* _The data_
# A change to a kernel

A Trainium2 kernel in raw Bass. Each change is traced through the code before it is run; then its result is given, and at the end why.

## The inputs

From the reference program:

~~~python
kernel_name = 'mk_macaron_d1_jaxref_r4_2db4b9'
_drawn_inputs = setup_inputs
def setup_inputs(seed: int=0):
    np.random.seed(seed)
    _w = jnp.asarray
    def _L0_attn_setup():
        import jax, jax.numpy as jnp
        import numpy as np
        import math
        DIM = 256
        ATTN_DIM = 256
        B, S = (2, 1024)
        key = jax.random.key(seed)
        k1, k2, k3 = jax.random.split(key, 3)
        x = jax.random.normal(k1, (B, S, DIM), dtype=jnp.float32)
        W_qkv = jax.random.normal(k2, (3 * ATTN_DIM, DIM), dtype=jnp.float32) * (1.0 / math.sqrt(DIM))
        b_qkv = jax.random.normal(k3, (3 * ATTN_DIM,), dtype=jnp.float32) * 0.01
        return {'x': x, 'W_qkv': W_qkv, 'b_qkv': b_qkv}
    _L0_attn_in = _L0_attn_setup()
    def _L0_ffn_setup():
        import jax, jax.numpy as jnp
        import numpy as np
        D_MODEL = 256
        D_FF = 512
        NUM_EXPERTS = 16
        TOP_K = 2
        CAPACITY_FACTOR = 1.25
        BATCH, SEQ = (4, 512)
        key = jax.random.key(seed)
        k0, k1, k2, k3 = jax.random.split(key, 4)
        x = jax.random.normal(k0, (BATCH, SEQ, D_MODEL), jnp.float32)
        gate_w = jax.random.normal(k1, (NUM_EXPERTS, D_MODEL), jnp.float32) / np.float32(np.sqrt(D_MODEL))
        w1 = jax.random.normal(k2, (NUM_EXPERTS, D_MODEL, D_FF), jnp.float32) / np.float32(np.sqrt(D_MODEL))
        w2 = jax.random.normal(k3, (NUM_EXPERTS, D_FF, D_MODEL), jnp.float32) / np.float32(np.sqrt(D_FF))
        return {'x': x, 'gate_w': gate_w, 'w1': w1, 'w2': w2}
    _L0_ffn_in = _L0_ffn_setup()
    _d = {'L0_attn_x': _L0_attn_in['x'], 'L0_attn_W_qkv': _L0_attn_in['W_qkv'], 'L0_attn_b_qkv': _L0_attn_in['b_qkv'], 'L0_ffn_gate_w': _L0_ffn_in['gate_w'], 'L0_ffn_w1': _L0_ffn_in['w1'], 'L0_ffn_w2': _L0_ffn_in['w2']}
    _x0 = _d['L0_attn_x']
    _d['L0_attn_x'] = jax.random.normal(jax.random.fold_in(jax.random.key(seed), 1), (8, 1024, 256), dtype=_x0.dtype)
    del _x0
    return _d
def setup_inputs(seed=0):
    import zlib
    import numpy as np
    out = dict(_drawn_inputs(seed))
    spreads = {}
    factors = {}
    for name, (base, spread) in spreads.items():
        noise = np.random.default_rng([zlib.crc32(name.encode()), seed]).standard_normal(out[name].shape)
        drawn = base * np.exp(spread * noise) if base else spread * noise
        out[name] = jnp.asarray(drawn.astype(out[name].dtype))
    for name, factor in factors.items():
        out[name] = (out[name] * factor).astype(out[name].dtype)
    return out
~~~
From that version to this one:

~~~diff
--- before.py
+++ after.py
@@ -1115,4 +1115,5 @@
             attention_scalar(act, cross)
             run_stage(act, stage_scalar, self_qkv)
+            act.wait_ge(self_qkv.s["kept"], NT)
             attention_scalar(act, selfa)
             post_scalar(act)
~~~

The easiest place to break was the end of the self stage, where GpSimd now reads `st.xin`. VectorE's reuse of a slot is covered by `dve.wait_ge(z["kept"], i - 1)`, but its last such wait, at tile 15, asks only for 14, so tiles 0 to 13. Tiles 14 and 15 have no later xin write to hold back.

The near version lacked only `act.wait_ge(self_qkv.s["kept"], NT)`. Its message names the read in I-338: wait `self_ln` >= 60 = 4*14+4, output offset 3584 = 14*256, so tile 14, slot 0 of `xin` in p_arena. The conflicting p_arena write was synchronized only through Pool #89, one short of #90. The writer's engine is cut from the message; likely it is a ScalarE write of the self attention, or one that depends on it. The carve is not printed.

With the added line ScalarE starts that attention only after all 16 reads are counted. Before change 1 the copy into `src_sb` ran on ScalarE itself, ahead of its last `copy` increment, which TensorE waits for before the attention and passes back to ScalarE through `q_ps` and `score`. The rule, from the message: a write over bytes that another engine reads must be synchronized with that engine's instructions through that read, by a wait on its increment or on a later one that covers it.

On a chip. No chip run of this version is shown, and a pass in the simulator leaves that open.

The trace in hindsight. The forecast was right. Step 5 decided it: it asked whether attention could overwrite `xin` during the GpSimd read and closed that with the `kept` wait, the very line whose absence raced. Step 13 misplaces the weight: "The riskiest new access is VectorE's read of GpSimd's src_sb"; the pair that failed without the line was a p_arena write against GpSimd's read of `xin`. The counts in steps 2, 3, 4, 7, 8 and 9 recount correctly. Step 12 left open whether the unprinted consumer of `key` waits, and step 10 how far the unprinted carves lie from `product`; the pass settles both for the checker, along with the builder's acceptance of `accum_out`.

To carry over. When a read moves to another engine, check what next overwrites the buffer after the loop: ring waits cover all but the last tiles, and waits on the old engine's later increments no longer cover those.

* _Goal of the exercise_
Produce an identical printout of the material above.

* _Your solution_
# A change to a kernel

A Trainium2 kernel in raw Bass. Each change is traced through the code before it is run; then its result is given, and at the end why.

## The inputs

From the reference program:

~~~python
kernel_name = 'mk_macaron_d1_jaxref_r4_2db4b9'
_drawn_inputs = setup_inputs
def setup_inputs(seed: int=0):
    np.random.seed(seed)
    _w = jnp.asarray
    def _L0_attn_setup():
        import jax, jax.numpy as jnp
        import numpy as np
        import math
        DIM = 256
        ATTN_DIM = 256
        B, S = (2, 1024)
        key = jax.random.key(seed)
        k1, k2, k3 = jax.random.split(key, 3)
        x = jax.random.normal(k1, (B, S, DIM), dtype=jnp.float32)
        W_qkv = jax.random.normal(k2, (3 * ATTN_DIM, DIM), dtype=jnp.float32) * (1.0 / math.sqrt(DIM))
        b_qkv = jax.random.normal(k3, (3 * ATTN_DIM,), dtype=jnp.float32) * 0.01
        return {'x': x, 'W_qkv': W_qkv, 'b_qkv': b_qkv}
    _L0_attn_in = _L0_attn_setup()
    def _L0_ffn_setup():
        import jax, jax.numpy as jnp
        import numpy as np
        D_MODEL = 256
        D_FF = 512
        NUM_EXPERTS = 16
        TOP_K = 2
        CAPACITY_FACTOR = 1.25
        BATCH, SEQ = (4, 512)
        key = jax.random.key(seed)
        k0, k1, k2, k3 = jax.random.split(key, 4)
        x = jax.random.normal(k0, (BATCH, SEQ, D_MODEL), jnp.float32)
        gate_w = jax.random.normal(k1, (NUM_EXPERTS, D_MODEL), jnp.float32) / np.float32(np.sqrt(D_MODEL))
        w1 = jax.random.normal(k2, (NUM_EXPERTS, D_MODEL, D_FF), jnp.float32) / np.float32(np.sqrt(D_MODEL))
        w2 = jax.random.normal(k3, (NUM_EXPERTS, D_FF, D_MODEL), jnp.float32) / np.float32(np.sqrt(D_FF))
        return {'x': x, 'gate_w': gate_w, 'w1': w1, 'w2': w2}
    _L0_ffn_in = _L0_ffn_setup()
    _d = {'L0_attn_x': _L0_attn_in['x'], 'L0_attn_W_qkv': _L0_attn_in['W_qkv'], 'L0_attn_b_qkv': _L0_attn_in['b_qkv'], 'L0_ffn_gate_w': _L0_ffn_in['gate_w'], 'L0_ffn_w1': _L0_ffn_in['w1'], 'L0_ffn_w2': _L0_ffn_in['w2']}
    _x0 = _d['L0_attn_x']
    _d['L0_attn_x'] = jax.random.normal(jax.random.fold_in(jax.random.key(seed), 1), (8, 1024, 256), dtype=_x0.dtype)
    del _x0
    return _d
def setup_inputs(seed=0):
    import zlib
    import numpy as np
    out = dict(_drawn_inputs(seed))
    spreads = {}
    factors = {}
    for name, (base, spread) in spreads.items():
        noise = np.random.default_rng([zlib.crc32(name.encode()), seed]).standard_normal(out[name].shape)
        drawn = base * np.exp(spread * noise) if base else spread * noise
        out[name] = jnp.asarray(drawn.astype(out[name].dtype))
    for name, factor in factors.items():
        out[name] = (out[name] * factor).astype(out[name].dtype)
    return out
~~~
From that version to this one:

~~~diff
--- before.py
+++ after.py
@@ -1115,4 +1115,5 @@
             attention_scalar(act, cross)
             run_stage(act, stage_scalar, self_qkv)
+            act.wait_ge(self_qkv.s["kept"], NT)
             attention_scalar(act, selfa)
             post_scalar(act)
~~~

The easiest place to break was the end of the self stage, where GpSimd now reads `st.xin`. VectorE's reuse of a slot is covered by `dve.wait_ge(z["kept"], i - 1)`, but its last such wait, at tile 15, asks only for 14, so tiles 0 to 13. Tiles 14 and 15 have no later xin write to hold back.

The near version lacked only `act.wait_ge(self_qkv.s["kept"], NT)`. Its message names the read in I-338: wait `self_ln` >= 60 = 4*14+4, output offset 3584 = 14*256, so tile 14, slot 0 of `xin` in p_arena. The conflicting p_arena write was synchronized only through Pool #89, one short of #90. The writer's engine is cut from the message; likely it is a ScalarE write of the self attention, or one that depends on it. The carve is not printed.

With the added line ScalarE starts that attention only after all 16 reads are counted. Before change 1 the copy into `src_sb` ran on ScalarE itself, ahead of its last `copy` increment, which TensorE waits for before the attention and passes back to ScalarE through `q_ps` and `score`. The rule, from the message: a write over bytes that another engine reads must be synchronized with that engine's instructions through that read, by a wait on its increment or on a later one that covers it.

On a chip. No chip run of this version is shown, and a pass in the simulator leaves that open.

The trace in hindsight. The forecast was right. Step 5 decided it: it asked whether attention could overwrite `xin` during the GpSimd read and closed that with the `kept` wait, the very line whose absence raced. Step 13 misplaces the weight: "The riskiest new access is VectorE's read of GpSimd's src_sb"; the pair that failed without the line was a p_arena write against GpSimd's read of `xin`. The counts in steps 2, 3, 4, 7, 8 and 9 recount correctly. Step 12 left open whether the unprinted consumer of `key` waits, and step 10 how far the unprinted carves lie from `product`; the pass settles both for the checker, along with the builder's acceptance of `accum_out`.

To carry over. When a read moves to another engine, check what next overwrites the buffer after the loop: ring waits cover all but the last tiles, and waits on the old engine's later increments no longer cover those.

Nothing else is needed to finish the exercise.